Nu is door de Ohra de heer [A] medegedeeld dat ze nabij de 42000 euro willen uitkeren. Ik ga natuurlijk hier niet mee akkoord.
(…)”
(vi) Bij brief van 2 juni 2010 heeft [X] aan de directie schadeafwikkeling van Delta Lloyd onder meer het volgende bericht:
“(…)
Het bedrag wat is uitgekeerd ga ik natuurlijk niet mee akkoord. Ik ga akkoord met een bedrag van 64.594,50 euro hoewel de schade op nabij de 150.000 euro ligt.
(…)”
(vii) Bij brief van 30 juni 2010 heeft Delta Lloyd aan [X] geantwoord zij van mening is dat [X] met het aan hem uitgekeerde schadebedrag van € 42.889,50 volledig schadeloos is gesteld en dat zij geen reden ziet dat standpunt te herzien.

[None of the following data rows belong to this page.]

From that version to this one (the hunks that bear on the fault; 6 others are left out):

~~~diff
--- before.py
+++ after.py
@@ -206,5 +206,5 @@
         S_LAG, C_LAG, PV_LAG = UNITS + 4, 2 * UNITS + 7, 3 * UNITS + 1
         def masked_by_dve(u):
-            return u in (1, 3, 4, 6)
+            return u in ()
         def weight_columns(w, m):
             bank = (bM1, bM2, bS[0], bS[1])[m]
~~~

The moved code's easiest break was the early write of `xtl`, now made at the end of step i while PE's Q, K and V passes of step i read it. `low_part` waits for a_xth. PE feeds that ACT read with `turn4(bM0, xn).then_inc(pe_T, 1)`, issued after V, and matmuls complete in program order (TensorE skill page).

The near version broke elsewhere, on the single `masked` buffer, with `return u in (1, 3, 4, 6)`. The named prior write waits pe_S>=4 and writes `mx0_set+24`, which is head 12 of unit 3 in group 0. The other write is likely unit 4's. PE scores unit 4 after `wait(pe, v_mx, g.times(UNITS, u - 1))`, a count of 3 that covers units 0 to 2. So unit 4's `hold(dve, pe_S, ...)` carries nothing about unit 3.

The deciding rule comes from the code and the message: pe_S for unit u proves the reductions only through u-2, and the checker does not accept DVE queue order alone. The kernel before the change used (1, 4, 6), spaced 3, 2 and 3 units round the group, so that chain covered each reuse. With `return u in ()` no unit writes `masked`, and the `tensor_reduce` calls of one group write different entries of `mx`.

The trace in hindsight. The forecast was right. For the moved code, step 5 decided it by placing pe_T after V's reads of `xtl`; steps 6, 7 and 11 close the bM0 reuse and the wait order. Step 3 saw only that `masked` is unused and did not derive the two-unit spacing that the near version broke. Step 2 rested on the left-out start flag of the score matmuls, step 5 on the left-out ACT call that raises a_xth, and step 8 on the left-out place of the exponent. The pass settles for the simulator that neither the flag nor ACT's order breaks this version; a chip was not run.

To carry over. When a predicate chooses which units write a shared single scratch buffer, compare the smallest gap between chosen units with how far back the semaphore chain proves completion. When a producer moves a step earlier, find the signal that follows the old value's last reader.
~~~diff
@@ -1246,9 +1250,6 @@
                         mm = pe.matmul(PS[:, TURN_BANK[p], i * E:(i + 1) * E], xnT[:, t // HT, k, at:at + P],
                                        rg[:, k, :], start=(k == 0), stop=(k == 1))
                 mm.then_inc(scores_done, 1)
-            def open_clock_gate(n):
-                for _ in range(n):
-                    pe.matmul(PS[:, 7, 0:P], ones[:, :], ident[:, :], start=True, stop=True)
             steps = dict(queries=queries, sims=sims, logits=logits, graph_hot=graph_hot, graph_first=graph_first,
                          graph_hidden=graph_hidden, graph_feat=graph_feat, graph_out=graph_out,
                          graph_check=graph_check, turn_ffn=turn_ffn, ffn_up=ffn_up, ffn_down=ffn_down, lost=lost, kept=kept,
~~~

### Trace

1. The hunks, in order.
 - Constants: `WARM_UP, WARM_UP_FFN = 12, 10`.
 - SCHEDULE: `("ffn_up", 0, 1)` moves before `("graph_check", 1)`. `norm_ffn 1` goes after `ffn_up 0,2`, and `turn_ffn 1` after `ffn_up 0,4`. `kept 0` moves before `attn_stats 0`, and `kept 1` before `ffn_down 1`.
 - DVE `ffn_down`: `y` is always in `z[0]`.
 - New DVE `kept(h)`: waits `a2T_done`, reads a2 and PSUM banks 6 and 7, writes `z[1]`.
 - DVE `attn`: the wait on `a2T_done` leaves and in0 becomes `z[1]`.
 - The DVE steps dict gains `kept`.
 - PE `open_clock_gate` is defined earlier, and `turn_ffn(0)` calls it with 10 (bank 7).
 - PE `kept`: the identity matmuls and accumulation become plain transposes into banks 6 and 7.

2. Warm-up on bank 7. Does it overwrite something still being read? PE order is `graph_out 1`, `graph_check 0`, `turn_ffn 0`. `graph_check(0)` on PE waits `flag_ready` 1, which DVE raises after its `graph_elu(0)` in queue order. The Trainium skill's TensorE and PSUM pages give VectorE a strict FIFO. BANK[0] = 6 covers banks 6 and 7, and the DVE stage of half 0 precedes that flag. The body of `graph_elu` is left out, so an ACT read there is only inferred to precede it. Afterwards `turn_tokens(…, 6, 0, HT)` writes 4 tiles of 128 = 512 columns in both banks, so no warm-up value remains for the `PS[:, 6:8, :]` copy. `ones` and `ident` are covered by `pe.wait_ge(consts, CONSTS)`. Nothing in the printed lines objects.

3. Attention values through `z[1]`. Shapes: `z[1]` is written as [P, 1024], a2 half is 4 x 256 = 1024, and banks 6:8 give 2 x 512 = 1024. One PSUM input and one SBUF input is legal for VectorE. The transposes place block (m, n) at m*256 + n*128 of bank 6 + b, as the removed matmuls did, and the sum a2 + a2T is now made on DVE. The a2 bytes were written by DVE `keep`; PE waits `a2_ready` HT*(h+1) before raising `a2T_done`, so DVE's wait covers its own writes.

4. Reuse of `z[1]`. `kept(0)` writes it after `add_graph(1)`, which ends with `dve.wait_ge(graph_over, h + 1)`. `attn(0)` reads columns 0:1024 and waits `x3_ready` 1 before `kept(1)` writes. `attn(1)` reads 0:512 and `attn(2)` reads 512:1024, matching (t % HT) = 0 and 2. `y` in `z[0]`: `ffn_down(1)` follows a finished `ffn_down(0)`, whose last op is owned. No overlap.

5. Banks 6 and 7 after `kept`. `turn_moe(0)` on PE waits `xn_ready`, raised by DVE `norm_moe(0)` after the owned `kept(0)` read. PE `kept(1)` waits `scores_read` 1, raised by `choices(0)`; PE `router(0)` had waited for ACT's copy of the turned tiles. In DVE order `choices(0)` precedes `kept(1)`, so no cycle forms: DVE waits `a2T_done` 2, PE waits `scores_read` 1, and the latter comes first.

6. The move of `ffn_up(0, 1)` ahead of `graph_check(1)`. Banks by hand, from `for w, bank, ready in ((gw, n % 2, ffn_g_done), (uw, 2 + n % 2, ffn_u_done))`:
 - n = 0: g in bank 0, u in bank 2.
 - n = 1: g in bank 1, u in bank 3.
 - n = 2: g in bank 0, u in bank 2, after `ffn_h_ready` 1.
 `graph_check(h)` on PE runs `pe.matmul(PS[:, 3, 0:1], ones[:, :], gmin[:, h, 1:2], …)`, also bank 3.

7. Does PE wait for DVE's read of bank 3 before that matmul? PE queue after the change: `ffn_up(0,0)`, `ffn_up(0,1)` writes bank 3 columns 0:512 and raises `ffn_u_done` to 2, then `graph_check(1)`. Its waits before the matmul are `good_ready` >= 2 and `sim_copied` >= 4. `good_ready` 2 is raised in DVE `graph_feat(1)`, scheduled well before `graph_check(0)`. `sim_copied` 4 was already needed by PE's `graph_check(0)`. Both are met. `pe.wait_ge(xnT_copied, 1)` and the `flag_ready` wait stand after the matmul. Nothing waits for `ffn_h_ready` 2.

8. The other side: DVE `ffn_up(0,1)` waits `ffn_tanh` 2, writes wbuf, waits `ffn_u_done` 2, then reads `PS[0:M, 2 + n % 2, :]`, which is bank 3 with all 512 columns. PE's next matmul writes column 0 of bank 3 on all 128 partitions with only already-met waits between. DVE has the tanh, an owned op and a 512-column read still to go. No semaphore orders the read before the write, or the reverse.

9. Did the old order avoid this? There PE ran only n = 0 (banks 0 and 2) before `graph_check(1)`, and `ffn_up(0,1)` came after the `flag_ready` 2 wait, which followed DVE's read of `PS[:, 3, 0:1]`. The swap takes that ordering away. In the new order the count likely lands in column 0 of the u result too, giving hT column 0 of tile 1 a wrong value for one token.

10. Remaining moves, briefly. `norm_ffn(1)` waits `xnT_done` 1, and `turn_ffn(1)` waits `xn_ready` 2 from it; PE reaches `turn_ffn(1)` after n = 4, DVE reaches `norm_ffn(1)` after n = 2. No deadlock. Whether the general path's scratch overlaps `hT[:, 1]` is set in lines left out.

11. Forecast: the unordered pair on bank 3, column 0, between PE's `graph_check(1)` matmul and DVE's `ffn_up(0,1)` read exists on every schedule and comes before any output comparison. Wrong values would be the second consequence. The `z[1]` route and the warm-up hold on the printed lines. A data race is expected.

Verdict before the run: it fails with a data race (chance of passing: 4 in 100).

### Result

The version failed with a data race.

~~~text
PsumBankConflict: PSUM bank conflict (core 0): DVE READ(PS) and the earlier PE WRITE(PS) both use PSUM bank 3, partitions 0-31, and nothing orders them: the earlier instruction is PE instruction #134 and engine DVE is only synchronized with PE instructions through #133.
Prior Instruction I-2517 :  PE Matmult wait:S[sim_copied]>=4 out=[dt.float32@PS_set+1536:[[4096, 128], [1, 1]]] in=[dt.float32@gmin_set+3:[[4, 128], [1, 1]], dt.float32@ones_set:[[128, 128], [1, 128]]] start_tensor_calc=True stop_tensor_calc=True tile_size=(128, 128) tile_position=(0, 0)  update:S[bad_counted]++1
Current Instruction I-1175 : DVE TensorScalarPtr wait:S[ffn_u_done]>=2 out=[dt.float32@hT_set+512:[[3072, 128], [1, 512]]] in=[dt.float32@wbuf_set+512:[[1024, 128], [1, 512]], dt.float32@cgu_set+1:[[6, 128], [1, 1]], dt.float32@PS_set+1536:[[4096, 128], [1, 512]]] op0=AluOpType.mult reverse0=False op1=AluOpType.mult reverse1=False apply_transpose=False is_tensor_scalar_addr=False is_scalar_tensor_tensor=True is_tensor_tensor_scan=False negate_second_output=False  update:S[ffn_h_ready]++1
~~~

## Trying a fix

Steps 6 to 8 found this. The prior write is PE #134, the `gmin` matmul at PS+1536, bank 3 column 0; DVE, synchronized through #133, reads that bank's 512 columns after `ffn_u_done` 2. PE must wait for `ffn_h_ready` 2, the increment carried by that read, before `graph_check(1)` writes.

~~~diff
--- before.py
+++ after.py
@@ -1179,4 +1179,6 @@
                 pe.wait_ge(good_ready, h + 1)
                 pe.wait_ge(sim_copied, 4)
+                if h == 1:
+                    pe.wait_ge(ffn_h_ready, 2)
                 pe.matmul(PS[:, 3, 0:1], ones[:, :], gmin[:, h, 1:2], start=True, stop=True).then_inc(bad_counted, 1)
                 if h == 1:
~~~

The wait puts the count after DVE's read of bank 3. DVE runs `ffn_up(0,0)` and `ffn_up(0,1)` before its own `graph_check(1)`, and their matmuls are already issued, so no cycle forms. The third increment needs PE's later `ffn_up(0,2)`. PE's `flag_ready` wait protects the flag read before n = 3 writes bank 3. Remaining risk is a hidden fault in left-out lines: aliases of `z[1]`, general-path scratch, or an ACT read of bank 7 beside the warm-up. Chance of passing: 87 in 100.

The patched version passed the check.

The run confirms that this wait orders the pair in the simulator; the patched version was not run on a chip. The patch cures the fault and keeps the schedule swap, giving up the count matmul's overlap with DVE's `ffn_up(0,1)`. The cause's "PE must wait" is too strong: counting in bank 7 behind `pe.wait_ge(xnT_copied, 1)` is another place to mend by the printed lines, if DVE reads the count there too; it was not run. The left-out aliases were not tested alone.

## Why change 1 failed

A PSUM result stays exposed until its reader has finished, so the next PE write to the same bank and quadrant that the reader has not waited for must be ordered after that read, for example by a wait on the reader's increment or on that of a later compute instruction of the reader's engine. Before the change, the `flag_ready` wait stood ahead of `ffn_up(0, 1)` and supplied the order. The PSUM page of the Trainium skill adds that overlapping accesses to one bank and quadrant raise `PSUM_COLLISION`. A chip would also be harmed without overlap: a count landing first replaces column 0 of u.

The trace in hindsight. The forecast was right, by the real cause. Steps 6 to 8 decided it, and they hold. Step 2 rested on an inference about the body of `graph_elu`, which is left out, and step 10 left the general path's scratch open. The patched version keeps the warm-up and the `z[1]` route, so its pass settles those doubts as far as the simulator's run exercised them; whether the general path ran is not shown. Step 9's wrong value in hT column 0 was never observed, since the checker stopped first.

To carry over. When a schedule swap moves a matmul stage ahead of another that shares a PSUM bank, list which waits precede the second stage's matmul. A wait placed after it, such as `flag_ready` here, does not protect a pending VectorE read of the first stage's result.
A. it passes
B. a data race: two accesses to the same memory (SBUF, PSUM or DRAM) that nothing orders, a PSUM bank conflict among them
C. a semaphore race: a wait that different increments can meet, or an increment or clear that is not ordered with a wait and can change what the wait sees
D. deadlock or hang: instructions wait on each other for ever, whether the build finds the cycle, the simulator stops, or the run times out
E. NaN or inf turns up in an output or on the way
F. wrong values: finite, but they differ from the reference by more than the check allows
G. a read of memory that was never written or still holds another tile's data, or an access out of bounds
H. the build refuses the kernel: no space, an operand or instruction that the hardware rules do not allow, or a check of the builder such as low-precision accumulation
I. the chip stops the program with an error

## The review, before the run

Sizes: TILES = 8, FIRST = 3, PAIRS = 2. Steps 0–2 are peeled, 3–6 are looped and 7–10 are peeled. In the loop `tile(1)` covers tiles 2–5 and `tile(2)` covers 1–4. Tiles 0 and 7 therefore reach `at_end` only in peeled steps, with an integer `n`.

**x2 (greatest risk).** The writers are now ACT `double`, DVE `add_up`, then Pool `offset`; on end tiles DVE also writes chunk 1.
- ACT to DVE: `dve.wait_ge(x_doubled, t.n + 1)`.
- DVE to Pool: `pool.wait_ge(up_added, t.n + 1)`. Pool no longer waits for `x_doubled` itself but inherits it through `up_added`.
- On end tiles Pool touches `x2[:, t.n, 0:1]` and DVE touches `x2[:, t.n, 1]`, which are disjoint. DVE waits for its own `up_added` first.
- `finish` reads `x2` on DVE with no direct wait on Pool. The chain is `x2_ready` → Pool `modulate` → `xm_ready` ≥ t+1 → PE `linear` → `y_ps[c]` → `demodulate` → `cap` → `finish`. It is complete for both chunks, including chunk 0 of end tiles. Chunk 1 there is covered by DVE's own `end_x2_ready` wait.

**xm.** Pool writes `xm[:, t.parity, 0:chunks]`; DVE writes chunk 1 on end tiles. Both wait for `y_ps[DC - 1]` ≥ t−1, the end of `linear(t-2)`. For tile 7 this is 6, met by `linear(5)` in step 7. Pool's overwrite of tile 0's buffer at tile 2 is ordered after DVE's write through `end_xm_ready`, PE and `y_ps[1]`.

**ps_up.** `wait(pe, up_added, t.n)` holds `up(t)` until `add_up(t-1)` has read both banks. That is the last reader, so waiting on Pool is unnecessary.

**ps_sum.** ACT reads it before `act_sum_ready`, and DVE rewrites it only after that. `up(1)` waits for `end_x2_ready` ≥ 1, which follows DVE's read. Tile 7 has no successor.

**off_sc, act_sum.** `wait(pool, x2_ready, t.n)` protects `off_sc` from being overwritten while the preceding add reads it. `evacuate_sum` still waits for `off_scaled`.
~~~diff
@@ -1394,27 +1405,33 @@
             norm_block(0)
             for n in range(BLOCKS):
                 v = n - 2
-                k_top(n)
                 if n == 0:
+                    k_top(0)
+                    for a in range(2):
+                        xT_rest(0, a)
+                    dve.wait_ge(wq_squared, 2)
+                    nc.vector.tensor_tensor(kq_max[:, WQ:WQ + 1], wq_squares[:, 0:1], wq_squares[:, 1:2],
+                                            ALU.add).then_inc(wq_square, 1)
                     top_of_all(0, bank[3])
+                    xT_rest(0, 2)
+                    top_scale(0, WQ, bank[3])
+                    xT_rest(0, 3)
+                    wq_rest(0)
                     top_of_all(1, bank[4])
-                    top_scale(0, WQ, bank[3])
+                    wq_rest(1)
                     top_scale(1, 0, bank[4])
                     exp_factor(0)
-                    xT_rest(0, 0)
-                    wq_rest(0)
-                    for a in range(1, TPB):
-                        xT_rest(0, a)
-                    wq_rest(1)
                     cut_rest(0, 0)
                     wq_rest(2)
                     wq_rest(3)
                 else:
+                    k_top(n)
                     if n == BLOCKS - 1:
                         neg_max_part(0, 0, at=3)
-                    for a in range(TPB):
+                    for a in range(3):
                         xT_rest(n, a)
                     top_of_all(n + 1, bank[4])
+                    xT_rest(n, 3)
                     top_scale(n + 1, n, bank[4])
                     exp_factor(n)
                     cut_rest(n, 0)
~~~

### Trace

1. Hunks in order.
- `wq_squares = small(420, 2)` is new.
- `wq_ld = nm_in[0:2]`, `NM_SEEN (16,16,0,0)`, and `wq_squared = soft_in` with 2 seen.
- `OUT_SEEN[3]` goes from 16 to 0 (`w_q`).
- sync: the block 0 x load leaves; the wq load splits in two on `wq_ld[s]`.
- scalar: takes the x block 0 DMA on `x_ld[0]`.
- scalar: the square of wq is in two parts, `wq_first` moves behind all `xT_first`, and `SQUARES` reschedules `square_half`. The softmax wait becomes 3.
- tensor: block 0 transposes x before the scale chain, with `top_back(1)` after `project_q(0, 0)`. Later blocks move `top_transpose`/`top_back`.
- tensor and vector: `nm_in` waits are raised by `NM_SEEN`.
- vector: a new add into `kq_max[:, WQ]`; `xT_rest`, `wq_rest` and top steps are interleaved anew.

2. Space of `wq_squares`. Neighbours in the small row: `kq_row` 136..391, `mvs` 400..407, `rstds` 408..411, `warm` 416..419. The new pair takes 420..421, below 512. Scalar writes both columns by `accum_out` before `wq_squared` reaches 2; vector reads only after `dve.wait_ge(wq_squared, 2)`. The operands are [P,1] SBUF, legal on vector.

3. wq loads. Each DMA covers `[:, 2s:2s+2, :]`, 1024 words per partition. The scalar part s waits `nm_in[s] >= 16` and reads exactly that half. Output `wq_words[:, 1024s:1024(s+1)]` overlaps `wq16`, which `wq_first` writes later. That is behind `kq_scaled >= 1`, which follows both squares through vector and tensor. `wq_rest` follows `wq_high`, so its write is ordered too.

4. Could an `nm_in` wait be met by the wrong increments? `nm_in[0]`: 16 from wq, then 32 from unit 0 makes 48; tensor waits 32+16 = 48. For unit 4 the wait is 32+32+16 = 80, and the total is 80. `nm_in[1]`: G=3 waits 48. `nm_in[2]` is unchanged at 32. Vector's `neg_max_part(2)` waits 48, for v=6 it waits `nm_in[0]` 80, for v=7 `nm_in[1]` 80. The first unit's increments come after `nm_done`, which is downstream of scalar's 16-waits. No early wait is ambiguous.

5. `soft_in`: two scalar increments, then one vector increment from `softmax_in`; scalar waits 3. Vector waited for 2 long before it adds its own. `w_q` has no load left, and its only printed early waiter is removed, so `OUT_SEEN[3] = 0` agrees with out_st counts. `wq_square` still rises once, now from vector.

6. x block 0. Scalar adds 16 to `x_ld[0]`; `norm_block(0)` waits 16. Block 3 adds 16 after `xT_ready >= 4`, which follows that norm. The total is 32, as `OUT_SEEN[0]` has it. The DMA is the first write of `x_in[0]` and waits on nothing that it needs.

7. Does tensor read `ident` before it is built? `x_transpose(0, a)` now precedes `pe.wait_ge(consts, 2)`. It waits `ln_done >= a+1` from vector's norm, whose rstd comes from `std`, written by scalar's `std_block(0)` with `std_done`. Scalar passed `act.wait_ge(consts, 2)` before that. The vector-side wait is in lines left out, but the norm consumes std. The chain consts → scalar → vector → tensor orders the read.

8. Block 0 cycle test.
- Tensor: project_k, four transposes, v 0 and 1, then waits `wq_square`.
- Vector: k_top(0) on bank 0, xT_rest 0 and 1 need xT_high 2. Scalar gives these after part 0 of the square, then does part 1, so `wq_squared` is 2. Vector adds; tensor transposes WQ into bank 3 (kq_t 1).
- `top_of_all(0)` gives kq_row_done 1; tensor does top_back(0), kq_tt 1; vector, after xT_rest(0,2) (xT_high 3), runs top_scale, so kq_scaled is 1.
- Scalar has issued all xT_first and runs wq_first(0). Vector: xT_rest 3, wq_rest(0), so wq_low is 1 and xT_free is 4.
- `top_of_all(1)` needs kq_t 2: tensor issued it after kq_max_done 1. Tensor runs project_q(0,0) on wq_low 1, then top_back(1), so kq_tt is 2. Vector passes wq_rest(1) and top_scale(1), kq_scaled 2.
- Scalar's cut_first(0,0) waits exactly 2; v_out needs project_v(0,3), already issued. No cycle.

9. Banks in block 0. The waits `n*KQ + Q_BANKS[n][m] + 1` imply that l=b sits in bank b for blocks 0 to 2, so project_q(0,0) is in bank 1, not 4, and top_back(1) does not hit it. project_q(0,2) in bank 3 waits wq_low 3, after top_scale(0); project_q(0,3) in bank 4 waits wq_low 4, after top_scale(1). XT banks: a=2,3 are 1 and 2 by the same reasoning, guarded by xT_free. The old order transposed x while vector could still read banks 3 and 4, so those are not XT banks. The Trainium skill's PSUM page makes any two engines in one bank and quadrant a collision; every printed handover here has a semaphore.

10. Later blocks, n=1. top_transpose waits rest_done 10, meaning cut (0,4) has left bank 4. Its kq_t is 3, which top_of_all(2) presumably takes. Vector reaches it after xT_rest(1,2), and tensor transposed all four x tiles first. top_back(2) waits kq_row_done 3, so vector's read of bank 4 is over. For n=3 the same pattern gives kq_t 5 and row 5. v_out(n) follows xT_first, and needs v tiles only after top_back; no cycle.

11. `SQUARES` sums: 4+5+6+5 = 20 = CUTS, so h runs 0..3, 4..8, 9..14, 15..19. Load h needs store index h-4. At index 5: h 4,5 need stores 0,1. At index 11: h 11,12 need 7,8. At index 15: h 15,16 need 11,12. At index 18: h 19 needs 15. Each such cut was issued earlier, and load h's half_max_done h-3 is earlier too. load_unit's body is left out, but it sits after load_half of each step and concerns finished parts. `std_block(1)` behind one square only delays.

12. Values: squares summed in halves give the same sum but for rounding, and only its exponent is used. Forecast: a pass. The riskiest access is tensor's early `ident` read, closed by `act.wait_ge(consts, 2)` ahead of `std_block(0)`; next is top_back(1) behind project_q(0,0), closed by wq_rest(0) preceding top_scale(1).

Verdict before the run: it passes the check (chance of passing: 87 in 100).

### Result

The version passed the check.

(viii) Bij brief van 5 mei 2011 heeft de toenmalige advocaat van [X] een klacht ingediend tegen Delta Lloyd bij het Klachteninstituut Financiële Dienstverlening (KiFiD). Delta Lloyd heeft zich bij brief van 16 juni 2011 verweerd tegen de klacht. Bij brief van 6 september 2011 is de klacht ongegrond verklaard. Daartoe is onder meer overwogen:
“(…)
Uit de brief van de heer [X] van 2 juni 2010 aan de directie van OHRA begrijp ik dat hij destijds de expert heeft medegedeeld dat hij met dit bedrag van € 64.594,50 wel akkoord zou kunnen gaan.
(…)
Nu ook de heer [X] heeft aangegeven met het schadebedrag van € 64.594,50 akkoord te kunnen gaan, moet worden aangenomen dat er geen reden tot discussie over de vastgestelde schadeomvang bestaat. Het bedrag van € 64.594,50 is dan ook terecht het uitgangspunt geweest bij het bepalen van de uitkering. In verband met de van toepassing zijnde polismaximering is evenwel een deel van de schade niet voor vergoeding in aanmerking genomen.
(…)”
(ix) [X] heeft bij akte van 11 januari 2012 (hierna ook de overeenkomst) het meerdere van zijn schadeclaim overgedragen aan Stichting Jufo. Die akte houdt als verklaring van [X] en [Y] onder meer in:
“(…)
[X] en [Y] staan jegens de Overnemer hoofdelijk in voor de juistheid en volledigheid van de ten behoeve van de Overnemer verstrekte stukken en inlichtingen betreffende de Vordering, bij gebreke waarvan de Overdrager aan de Overnemer een bedrag verschuldigd is gelijk aan het aantal aan het verwerven en behandelen van de Vordering door de Overnemer en door derden bestede uren vermenigvuldigd met € 95/u exclusief omzetbelasting volgens de administraties van Overnemer en van de ter behandeling van de Vordering aangewezen derden (...).
(…)”
( x) [X] en [Y] hebben bij akte d.d. 28 september 2012 (hierna de garantie) nogmaals verklaard dat zij instaan voor de juistheid en volledigheid van de door hen aan Stichting Jufo verstrekte stukken en inlichtingen op straffe van betaling van de door Stichting Jufo en derden aan het verwerven en behandelen van de vordering bestede uren.
(xi) Op 14 juli 2015 heeft de stichting als (beweerdelijk) opvolgend cessionaris van de schadeclaim Delta Lloyd gedagvaard voor de rechtbank Gelderland met vorderingen tot verklaring voor recht dat de dekkingsbeperkingen voor (onder meer) lijfsieraden en kunst/antiek, alsmede de aktes benoeming experts en van taxatie vernietigd zijn of worden en tot veroordeling van Delta Lloyd tot betaling van een in goede justitie te bepalen bedrag aan aanvullende schadevergoeding.
(xii) In de procedure bij de rechtbank Gelderland is door Delta Lloyd een e-mail van [X] aan zijn expert van 22 maart 2010 in het geding gebracht. Die e-mail houdt onder meer in als bericht van [X] aan zijn expert:
“(…)
Naar aanleiding van onze prettige onderhoud, wil ik u mededelen dat wij akkoord gaan met de schadebedrag van 64.594,50 euro. Bankrekening heeft de verzekering. Ik wens dan dat de verzekering nu vlot handelt, want het heeft al te lang geduurd.
(…)”
(xiii) Bij vonnis van 2 maart 2016 zijn - met uitzondering van een bedrag van € 2.000 voor een 19e-eeuwse sofa - de vorderingen van de stichting tegen Delta Lloyd afgewezen.
(xiv) Bij exploot van 19 oktober 2015 zijn [X] en [Y] gesommeerd tot betaling van € 22.214,09 PM aan door (bedoeld zal zijn) de stichting en derden bestede uren á € 95,00 wegens - kort gezegd - schending van hun informatieverplichting uit de overeenkomst en de garantieverklaring. [X] en [Y] hebben aan deze sommatie geen gehoor gegeven.
(xiii) Op 21 januari 2019 heeft de stichting executoriaal beslag laten leggen op de aan [Y] in eigendom toebehorende woning te [plaats] . Op 10 mei 2019 heeft de stichting executoriaal derdenbeslag laten leggen onder de voormalige werkgever van [X] , Tata Steel IJmuiden B.V.